The curious of case of Alice Cooper’s managers’ waistcoat

As I said in my last post, standing outside hotels smoking can lead to some interesting encounters and those at the Relax Inn beside Tripp’s Harley-Davidson was no exception. The guy staying two doors down from Ed and I had also come out for a smoke, and the conversation was sparkled up by a comment about my tattoos. After a brief discussion over wether I wanted any marijuana, which I didn’t – I told him I couldn’t risk it as I might be thrown out of the US before the end of my trip – we got onto other topics.

I’m also interested to hear other peoples stories, especially when travelling, so I asked him about himself. He’d moved into the hotel 3 weeks ago, and was currently living there full-time as he was going through a bitter divorce. I certainly felt for him there. His soon-to-be ex-wife sounded even more of a nightmare than my ex-wife, if that’s possible. He’d been a fencer for the last 35 years, but his real passion was music. He’d played bass in a band which had opened for Motley Crue some years back, and had played the local scene for years.

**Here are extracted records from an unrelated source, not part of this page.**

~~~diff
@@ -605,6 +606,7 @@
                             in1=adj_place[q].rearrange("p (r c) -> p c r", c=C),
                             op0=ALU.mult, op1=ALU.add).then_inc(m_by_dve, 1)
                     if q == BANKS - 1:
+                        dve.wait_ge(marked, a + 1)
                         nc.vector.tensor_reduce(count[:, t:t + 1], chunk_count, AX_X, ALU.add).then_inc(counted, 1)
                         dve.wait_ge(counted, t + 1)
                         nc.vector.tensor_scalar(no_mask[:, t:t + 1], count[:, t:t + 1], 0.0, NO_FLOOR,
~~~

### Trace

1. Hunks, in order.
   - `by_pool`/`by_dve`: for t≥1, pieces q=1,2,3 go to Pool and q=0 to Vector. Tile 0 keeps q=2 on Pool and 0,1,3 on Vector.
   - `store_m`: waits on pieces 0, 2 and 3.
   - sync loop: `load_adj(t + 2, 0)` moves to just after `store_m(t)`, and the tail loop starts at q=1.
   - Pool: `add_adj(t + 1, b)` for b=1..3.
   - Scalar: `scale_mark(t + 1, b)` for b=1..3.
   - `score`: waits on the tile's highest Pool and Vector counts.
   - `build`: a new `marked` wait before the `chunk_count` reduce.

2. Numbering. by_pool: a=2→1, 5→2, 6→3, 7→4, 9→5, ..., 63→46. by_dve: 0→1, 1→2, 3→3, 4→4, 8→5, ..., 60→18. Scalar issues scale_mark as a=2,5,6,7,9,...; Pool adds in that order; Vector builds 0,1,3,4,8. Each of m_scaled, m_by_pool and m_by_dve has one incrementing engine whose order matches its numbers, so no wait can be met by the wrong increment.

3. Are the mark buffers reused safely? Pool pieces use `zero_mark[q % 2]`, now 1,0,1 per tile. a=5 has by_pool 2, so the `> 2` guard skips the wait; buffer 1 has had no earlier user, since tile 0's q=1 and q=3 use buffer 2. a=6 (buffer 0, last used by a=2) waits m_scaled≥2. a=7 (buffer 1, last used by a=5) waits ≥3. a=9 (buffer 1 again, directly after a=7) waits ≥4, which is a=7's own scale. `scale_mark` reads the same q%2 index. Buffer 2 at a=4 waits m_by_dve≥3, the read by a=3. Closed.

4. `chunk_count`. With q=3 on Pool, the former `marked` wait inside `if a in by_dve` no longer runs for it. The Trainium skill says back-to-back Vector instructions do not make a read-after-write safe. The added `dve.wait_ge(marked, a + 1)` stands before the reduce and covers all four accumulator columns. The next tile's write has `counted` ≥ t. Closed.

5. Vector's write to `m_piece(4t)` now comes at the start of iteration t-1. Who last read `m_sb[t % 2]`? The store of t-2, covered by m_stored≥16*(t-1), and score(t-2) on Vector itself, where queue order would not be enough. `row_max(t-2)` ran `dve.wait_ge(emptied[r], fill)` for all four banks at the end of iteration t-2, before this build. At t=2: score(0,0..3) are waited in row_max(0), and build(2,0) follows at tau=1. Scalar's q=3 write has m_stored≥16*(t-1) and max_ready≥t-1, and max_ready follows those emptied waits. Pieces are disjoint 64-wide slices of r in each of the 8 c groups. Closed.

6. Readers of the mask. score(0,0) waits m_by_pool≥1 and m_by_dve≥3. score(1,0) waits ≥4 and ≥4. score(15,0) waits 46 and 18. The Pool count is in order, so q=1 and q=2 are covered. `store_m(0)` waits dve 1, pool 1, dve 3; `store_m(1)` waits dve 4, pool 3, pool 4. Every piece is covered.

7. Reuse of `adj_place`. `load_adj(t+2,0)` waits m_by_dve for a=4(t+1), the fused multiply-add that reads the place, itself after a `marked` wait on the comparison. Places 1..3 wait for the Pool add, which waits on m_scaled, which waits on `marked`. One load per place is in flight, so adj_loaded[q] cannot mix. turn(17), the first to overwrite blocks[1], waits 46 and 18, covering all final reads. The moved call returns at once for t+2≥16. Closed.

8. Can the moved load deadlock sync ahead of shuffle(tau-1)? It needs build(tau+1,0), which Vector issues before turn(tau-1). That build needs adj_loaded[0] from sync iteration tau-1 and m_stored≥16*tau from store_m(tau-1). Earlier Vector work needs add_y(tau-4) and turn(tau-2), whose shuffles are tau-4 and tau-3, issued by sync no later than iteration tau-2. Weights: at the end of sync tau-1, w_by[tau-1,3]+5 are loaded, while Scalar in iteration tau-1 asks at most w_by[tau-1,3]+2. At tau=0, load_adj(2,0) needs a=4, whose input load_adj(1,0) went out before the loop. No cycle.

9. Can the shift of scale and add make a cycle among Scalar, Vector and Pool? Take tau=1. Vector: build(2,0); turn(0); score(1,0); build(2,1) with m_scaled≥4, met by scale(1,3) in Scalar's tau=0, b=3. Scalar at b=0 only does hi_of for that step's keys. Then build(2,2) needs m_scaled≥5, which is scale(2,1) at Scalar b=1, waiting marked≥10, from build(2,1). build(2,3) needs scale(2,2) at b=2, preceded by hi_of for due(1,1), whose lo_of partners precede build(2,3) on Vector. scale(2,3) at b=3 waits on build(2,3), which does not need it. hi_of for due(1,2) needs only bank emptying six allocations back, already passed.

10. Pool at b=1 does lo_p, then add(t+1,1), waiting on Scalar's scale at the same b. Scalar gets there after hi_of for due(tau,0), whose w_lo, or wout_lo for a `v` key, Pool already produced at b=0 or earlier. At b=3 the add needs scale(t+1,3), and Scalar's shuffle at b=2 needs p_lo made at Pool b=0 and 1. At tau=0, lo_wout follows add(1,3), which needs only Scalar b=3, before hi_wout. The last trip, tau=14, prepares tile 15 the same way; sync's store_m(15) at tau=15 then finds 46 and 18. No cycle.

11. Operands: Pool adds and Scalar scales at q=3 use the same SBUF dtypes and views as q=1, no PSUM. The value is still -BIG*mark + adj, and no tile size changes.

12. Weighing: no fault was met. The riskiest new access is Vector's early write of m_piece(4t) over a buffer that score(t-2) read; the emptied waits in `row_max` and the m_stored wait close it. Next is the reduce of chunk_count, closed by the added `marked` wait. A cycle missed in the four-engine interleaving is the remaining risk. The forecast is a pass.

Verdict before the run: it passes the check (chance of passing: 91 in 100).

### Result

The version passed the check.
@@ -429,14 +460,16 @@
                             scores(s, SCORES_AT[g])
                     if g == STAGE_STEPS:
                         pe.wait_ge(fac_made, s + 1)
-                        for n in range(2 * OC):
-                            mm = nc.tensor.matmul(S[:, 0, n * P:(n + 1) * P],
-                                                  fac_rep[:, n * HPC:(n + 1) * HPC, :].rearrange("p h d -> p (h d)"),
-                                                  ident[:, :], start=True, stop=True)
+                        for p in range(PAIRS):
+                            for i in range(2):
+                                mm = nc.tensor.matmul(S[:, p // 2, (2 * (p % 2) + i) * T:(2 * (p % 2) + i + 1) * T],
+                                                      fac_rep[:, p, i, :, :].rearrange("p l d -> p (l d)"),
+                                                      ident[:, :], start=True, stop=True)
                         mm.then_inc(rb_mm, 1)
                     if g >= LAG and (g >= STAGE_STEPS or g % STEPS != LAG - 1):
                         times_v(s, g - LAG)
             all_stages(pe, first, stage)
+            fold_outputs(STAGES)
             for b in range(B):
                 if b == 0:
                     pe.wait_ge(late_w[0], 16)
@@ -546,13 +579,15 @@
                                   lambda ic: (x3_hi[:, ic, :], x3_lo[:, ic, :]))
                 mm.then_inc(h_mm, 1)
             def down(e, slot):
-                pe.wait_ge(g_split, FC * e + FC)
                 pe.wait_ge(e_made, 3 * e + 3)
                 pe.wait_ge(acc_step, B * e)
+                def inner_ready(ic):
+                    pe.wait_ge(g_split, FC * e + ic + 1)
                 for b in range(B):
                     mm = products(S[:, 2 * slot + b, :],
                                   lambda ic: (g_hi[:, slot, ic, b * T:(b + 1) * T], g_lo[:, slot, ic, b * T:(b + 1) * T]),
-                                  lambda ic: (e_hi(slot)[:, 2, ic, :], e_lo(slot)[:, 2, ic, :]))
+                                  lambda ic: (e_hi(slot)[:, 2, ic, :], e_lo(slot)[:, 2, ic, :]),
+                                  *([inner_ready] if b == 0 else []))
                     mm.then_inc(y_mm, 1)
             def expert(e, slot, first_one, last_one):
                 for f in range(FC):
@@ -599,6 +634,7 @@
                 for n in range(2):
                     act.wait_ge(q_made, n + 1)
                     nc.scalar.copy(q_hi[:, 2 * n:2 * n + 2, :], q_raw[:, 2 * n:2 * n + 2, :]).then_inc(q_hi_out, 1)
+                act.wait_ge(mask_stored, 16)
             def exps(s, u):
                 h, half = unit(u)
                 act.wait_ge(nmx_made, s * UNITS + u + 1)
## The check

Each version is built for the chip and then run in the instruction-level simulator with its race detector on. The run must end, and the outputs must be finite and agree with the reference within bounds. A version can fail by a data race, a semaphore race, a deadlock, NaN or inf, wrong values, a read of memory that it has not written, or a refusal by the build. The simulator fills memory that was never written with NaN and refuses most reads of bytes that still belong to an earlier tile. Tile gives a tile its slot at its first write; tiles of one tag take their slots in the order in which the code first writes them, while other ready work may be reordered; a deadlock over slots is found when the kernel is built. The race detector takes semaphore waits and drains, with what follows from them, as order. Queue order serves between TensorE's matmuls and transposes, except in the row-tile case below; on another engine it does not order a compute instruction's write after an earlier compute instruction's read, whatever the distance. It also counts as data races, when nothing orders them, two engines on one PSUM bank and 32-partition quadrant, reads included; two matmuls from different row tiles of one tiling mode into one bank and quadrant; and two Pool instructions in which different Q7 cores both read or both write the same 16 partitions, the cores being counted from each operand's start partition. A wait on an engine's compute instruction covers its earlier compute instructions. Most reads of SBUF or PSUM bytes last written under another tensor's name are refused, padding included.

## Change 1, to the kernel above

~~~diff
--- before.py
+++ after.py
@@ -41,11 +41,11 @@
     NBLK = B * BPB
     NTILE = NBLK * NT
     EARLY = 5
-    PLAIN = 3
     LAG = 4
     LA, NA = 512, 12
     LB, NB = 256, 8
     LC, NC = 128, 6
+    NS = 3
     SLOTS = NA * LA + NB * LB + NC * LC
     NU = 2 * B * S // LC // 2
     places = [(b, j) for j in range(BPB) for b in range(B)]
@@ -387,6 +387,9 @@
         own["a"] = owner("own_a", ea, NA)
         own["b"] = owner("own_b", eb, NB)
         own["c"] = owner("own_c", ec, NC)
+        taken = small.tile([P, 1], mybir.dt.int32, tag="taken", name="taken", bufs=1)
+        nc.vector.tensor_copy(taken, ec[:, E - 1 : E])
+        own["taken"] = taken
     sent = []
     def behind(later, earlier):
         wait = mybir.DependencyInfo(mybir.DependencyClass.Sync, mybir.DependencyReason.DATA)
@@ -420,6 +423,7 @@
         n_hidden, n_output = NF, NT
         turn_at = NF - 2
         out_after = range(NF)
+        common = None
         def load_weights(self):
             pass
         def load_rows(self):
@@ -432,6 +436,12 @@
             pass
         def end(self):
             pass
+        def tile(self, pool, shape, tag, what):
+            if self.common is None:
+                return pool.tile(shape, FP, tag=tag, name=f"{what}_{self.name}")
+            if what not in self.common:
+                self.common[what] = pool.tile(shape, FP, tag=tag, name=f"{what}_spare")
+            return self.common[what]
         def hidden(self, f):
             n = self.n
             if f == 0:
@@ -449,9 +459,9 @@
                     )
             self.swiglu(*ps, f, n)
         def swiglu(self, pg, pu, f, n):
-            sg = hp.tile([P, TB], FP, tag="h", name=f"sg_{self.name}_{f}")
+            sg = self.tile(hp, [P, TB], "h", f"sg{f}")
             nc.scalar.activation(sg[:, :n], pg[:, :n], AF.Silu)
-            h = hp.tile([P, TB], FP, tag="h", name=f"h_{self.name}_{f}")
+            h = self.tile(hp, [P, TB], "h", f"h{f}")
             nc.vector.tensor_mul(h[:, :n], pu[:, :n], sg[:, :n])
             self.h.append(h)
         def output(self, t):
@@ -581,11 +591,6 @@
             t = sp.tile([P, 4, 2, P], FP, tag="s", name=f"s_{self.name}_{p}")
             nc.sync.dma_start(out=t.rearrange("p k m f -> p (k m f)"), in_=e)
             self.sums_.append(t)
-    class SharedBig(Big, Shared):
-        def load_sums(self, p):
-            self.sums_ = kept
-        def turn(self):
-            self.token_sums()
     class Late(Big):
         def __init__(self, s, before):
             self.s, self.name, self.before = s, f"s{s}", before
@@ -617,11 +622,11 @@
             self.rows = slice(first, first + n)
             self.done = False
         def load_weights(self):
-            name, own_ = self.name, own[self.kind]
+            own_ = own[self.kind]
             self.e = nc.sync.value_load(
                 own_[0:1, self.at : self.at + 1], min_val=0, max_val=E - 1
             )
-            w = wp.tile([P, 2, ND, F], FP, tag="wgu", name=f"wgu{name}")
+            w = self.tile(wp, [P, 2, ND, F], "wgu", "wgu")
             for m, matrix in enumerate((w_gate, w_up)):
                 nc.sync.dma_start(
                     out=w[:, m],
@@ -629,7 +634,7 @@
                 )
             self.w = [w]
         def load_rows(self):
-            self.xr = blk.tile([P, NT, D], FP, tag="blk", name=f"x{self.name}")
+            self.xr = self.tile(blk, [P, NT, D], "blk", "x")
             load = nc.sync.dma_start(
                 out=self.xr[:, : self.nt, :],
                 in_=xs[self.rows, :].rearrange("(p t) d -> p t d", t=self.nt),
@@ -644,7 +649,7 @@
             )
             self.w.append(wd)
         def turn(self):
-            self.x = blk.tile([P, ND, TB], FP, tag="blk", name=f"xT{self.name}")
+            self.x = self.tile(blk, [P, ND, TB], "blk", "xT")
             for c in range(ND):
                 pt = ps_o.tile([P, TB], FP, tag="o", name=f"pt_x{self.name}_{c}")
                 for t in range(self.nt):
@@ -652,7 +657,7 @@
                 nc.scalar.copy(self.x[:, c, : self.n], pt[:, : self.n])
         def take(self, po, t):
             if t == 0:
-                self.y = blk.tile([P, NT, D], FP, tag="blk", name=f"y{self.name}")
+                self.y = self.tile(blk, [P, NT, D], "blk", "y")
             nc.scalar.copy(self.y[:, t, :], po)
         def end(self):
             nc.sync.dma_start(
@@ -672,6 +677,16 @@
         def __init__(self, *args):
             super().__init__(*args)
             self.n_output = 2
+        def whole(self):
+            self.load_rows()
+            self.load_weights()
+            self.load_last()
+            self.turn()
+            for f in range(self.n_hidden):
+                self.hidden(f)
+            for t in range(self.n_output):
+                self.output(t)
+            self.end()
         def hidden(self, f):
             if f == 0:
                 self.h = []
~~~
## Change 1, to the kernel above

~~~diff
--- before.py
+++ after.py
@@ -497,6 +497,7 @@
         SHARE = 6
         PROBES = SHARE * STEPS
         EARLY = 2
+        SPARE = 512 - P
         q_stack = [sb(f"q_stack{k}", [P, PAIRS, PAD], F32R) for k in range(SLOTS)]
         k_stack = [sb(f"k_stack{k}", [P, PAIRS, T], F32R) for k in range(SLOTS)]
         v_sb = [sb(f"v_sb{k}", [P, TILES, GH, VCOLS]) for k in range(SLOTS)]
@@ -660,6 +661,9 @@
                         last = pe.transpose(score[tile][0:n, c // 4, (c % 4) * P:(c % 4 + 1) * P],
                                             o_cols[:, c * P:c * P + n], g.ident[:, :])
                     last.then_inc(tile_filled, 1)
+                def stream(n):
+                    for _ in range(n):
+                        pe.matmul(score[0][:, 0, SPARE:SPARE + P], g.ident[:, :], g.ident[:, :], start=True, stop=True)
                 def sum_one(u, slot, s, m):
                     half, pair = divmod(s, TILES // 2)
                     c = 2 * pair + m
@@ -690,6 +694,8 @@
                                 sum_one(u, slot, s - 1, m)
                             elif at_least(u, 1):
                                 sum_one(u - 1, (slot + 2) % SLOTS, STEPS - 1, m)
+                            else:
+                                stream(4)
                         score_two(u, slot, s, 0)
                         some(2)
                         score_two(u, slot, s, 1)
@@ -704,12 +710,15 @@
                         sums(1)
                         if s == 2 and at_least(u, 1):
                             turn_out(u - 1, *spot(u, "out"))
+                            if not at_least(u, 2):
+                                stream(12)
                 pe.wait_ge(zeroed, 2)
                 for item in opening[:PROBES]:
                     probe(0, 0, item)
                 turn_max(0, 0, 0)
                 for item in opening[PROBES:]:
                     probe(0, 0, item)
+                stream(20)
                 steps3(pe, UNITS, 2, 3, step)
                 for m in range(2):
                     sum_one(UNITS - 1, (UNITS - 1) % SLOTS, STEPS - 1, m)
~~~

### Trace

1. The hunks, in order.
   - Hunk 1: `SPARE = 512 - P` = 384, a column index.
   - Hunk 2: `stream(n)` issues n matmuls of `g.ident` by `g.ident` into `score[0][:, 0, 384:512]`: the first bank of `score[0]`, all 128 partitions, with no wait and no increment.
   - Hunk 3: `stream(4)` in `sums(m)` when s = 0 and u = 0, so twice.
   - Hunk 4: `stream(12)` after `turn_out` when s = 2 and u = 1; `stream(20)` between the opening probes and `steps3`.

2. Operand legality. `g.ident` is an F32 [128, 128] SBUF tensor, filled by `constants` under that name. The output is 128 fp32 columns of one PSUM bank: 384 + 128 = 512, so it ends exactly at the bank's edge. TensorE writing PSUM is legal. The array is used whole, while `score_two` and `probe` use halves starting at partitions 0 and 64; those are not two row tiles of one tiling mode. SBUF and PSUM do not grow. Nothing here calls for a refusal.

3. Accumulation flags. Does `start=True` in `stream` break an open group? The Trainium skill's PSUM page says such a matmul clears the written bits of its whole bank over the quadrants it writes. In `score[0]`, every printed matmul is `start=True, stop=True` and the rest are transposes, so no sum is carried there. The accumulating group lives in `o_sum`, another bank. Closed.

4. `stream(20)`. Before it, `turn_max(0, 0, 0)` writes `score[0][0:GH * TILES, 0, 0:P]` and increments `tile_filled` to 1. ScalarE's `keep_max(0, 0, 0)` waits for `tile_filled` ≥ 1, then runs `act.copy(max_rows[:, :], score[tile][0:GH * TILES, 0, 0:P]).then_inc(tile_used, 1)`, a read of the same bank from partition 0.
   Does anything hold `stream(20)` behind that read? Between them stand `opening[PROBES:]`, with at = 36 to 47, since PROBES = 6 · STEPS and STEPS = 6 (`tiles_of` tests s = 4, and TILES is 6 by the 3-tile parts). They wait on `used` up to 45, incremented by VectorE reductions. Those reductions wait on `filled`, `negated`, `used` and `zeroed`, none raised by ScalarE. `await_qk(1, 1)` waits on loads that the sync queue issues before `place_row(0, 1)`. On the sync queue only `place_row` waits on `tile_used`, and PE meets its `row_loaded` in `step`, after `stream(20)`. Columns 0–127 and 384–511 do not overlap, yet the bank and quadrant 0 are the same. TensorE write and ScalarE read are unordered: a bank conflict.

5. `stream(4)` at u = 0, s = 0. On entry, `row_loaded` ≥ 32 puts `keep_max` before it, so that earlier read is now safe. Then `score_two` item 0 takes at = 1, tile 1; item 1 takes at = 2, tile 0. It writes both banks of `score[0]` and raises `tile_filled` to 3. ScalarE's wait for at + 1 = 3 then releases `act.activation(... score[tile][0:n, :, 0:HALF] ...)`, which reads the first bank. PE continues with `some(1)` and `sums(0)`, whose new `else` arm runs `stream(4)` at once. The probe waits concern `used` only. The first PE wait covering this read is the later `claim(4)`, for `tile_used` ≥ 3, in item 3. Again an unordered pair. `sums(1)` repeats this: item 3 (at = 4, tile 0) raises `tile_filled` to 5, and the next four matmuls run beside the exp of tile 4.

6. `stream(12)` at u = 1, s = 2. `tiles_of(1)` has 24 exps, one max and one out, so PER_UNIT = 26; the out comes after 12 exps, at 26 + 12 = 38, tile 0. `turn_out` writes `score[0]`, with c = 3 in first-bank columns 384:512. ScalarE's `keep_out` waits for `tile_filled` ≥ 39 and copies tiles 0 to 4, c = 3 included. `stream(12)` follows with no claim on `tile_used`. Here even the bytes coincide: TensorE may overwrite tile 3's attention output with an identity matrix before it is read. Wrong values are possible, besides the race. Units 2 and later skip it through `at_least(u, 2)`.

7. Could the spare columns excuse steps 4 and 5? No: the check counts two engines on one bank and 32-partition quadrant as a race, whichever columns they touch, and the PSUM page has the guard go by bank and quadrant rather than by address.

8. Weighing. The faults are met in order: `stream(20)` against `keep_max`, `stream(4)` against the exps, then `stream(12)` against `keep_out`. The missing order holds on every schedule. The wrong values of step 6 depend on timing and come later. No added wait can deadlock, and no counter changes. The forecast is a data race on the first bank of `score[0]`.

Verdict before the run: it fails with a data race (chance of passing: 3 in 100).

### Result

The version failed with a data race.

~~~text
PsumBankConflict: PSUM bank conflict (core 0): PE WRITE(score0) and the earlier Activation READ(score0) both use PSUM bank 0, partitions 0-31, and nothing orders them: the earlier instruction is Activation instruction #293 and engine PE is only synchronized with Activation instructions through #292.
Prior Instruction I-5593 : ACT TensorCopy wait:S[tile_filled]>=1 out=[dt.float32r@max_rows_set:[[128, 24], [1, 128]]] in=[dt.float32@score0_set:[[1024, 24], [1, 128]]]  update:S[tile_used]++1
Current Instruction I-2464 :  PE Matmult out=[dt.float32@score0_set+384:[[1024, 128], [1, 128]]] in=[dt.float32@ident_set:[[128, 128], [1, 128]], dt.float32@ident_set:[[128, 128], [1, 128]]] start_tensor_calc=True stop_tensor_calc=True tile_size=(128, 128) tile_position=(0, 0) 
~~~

That is until his drummer was shot by his brother over a pretty argument, and the guitarist crashed his car into a store without his seat belt on and went right through the windscreen. His brother had run with the wrong crowd for a long time, and had a big macho ego. He’d been in and out of prison his whole life. That is until he was stabbed to death in prison for crossing the wrong gang.

He told me another curious tale related to his brother. Apparently, Alice Cooper had played Amarillo in the 1970s, and his brother had chanced his luck by visiting the band’s hotel with a view to thieving. He got lucky because he found a hotel room unlocked, and made off with a waistcoat and a briefcase containing the keys to the bands instrument cases.

His brother had brought these home, and my smoking buddy had tried to convince him to take them back. He said being a musician, he knew how valuable the keys to the instrument cases were. His brother let him take the keys back, but wouldn’t part with the waistcoat. He took them back saying he had found them in the trash, and with some suspicion the keys went back, but not before Shep Gordon, Cooper’s manager, had asked if he had found a waistcoat with them. Apparently the waistcoat had been made by Gordon’s girlfriend at the time and had great sentimental value, even more so after she died of cancer a few years later.

Well my smoking buddy said he held onto this waistcoat for the better part of 30 years, and had always had the intention of returning it to its rightful owner, but couldn’t do this with his brother alive. With the death of this brother, he managed to track Gordon down, and called him asking if he remembered the incident from 30 odd years before. He did. And he remembered the waistcoat. My smoking buddy had mailed the waistcoat back to him after 30 years just a few weeks before. He said he hadn’t heard from him since and was thinking to contact him again. I got the impression he was hoping for a reward.

Now I have no idea what the veracity of those stories are, but I thought they were interesting.